• Aim of the exercise: Compute how many lines in the entries below include the string "None". Only the number is wanted.

Data entries
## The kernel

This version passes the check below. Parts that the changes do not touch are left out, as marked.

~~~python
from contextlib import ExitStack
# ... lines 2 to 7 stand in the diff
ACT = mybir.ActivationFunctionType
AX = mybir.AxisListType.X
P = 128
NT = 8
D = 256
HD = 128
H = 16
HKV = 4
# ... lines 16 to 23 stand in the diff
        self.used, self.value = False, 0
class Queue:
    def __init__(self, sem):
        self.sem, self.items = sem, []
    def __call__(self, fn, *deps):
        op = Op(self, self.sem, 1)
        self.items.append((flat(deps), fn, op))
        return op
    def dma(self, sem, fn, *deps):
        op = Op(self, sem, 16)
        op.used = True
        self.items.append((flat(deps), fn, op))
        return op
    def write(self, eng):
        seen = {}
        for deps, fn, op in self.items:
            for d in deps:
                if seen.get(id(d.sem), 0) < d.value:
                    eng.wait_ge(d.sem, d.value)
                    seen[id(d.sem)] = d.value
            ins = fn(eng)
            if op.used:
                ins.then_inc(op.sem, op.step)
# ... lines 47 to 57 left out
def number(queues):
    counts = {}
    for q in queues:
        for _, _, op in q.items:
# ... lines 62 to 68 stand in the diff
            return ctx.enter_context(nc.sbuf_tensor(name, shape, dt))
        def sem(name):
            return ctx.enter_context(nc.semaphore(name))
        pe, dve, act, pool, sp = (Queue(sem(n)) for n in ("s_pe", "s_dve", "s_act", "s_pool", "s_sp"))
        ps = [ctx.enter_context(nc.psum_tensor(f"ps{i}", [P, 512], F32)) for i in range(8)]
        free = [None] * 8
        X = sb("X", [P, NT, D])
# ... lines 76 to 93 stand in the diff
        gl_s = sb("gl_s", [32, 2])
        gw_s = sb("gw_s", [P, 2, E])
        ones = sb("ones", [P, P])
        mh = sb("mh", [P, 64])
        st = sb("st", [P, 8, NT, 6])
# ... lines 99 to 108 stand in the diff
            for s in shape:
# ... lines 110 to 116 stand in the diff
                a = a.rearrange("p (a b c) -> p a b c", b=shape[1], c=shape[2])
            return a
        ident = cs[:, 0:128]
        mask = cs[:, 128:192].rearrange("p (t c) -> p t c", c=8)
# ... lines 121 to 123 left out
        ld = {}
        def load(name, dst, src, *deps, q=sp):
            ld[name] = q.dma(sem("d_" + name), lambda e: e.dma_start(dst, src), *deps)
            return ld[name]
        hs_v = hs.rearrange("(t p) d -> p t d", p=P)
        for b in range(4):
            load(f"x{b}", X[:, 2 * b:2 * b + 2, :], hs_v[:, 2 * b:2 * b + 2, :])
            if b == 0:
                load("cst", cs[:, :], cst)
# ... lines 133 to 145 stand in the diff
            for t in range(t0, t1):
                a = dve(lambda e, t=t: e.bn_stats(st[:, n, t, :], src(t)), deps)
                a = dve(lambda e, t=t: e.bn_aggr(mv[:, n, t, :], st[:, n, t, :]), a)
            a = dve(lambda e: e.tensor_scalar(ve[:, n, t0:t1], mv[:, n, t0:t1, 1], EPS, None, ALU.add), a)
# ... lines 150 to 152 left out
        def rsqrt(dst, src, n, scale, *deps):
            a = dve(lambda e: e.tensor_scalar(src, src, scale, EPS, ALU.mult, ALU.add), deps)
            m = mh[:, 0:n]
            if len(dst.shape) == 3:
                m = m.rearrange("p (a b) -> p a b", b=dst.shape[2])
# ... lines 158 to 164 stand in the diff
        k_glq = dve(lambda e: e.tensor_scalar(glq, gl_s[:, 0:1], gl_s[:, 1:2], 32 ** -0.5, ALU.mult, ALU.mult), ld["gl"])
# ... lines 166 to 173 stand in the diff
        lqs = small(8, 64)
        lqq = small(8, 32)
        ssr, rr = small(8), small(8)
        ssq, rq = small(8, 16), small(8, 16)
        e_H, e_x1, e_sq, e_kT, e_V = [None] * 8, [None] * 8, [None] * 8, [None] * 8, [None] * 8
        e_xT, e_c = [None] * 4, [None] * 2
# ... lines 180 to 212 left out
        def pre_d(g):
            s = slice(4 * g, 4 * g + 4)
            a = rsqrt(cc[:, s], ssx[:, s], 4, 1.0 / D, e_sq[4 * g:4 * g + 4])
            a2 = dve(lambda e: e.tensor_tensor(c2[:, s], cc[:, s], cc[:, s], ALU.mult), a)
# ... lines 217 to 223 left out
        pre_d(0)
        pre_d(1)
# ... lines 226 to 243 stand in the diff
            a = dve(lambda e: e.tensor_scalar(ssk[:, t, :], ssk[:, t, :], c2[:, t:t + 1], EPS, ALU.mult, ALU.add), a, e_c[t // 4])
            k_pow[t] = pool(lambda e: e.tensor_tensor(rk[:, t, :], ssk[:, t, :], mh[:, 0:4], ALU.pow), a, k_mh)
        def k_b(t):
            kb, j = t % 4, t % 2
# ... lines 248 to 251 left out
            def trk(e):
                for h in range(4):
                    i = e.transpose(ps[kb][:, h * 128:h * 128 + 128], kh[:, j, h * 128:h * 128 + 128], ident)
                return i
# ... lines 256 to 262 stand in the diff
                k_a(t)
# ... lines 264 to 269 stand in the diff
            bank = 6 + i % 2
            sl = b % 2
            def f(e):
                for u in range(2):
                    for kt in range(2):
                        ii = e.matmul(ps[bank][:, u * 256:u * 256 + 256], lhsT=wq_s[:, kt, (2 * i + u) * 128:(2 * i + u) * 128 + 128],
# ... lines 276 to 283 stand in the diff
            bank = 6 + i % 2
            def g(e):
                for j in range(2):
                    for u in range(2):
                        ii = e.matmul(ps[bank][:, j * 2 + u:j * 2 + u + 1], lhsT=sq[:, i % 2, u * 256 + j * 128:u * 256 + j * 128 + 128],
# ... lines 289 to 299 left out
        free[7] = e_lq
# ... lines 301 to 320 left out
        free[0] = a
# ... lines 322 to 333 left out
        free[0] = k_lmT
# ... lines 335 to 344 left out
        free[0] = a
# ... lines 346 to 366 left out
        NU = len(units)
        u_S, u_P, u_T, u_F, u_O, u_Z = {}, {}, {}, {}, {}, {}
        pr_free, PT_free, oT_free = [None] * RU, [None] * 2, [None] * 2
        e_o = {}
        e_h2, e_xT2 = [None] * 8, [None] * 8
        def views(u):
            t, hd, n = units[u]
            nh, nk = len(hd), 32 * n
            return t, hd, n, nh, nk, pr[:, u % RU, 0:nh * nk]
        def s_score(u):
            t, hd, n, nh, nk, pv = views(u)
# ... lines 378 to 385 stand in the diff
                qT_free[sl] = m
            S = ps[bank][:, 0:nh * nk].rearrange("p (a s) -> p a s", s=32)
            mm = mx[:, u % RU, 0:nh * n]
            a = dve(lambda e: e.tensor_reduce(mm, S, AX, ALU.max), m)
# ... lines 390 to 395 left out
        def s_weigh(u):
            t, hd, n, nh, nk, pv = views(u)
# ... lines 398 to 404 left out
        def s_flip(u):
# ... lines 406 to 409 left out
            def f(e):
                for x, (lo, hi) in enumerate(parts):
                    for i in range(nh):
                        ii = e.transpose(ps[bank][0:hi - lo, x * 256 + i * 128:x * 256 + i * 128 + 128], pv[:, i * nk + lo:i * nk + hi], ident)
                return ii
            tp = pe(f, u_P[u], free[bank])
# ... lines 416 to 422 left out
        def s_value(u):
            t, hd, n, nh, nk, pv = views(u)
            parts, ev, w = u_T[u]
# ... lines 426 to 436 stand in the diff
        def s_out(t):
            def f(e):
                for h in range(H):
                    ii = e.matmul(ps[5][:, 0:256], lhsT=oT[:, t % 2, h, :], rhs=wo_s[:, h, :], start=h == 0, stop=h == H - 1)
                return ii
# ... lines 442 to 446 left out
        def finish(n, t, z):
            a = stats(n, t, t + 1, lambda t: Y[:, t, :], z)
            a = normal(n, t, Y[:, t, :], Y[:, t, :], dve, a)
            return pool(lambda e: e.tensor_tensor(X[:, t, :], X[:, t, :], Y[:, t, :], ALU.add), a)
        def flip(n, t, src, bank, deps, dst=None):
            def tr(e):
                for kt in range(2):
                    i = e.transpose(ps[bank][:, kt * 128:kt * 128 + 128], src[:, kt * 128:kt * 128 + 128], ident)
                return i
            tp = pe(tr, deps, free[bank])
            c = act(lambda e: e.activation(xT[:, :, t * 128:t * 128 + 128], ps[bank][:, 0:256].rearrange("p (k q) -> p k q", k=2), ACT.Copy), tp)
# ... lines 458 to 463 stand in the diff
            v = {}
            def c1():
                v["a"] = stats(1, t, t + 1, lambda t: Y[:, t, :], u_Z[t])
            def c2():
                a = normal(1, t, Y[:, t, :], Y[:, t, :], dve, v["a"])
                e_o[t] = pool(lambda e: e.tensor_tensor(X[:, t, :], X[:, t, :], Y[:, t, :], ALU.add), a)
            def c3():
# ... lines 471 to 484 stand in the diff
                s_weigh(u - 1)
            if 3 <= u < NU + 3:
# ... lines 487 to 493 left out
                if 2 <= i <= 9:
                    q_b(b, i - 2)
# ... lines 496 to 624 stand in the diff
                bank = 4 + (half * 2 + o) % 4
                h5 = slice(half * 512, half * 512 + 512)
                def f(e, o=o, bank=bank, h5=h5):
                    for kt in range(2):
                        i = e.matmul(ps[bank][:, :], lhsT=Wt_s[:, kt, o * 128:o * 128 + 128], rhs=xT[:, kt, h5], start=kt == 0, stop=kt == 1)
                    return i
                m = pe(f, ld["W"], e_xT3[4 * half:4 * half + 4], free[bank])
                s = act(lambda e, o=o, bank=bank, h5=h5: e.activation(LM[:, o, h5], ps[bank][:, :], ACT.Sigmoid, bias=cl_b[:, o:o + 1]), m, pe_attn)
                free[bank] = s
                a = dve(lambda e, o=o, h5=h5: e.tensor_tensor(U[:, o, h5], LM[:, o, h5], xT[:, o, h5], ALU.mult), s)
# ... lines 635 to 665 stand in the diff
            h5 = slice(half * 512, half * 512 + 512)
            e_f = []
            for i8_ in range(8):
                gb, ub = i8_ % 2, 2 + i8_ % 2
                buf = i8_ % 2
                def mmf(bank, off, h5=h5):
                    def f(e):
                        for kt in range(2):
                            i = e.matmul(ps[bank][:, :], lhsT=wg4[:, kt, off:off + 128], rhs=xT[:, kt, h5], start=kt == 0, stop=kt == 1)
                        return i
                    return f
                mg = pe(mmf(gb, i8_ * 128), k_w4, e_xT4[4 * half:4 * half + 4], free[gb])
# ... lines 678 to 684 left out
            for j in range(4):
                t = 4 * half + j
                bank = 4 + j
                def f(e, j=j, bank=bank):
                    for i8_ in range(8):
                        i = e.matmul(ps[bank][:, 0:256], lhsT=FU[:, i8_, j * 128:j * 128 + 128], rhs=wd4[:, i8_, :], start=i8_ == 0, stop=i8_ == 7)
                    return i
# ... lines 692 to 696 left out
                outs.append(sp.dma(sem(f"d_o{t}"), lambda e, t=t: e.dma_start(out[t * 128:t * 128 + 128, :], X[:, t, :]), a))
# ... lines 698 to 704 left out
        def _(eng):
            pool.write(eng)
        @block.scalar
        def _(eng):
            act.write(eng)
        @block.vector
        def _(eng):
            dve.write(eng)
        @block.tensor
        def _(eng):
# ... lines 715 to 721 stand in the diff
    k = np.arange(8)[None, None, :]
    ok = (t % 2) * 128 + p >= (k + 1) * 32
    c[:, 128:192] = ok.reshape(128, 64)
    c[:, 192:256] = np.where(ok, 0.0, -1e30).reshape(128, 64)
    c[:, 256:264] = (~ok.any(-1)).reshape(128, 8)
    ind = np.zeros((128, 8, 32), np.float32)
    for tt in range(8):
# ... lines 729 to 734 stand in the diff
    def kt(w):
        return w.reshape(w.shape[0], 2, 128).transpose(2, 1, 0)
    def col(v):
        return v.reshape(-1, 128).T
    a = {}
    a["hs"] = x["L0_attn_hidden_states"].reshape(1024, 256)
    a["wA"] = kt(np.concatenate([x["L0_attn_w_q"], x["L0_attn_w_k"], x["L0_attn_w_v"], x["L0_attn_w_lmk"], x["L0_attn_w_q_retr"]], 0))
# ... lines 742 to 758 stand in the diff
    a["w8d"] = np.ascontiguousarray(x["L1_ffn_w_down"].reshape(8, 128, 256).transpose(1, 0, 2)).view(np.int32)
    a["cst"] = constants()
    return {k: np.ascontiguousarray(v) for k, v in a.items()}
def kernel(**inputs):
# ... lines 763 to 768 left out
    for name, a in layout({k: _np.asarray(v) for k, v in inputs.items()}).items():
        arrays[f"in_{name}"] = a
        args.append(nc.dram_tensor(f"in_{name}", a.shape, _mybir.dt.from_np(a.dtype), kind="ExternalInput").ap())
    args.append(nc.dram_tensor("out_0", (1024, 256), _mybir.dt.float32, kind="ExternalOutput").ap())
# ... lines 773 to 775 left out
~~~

• Exercise response: 8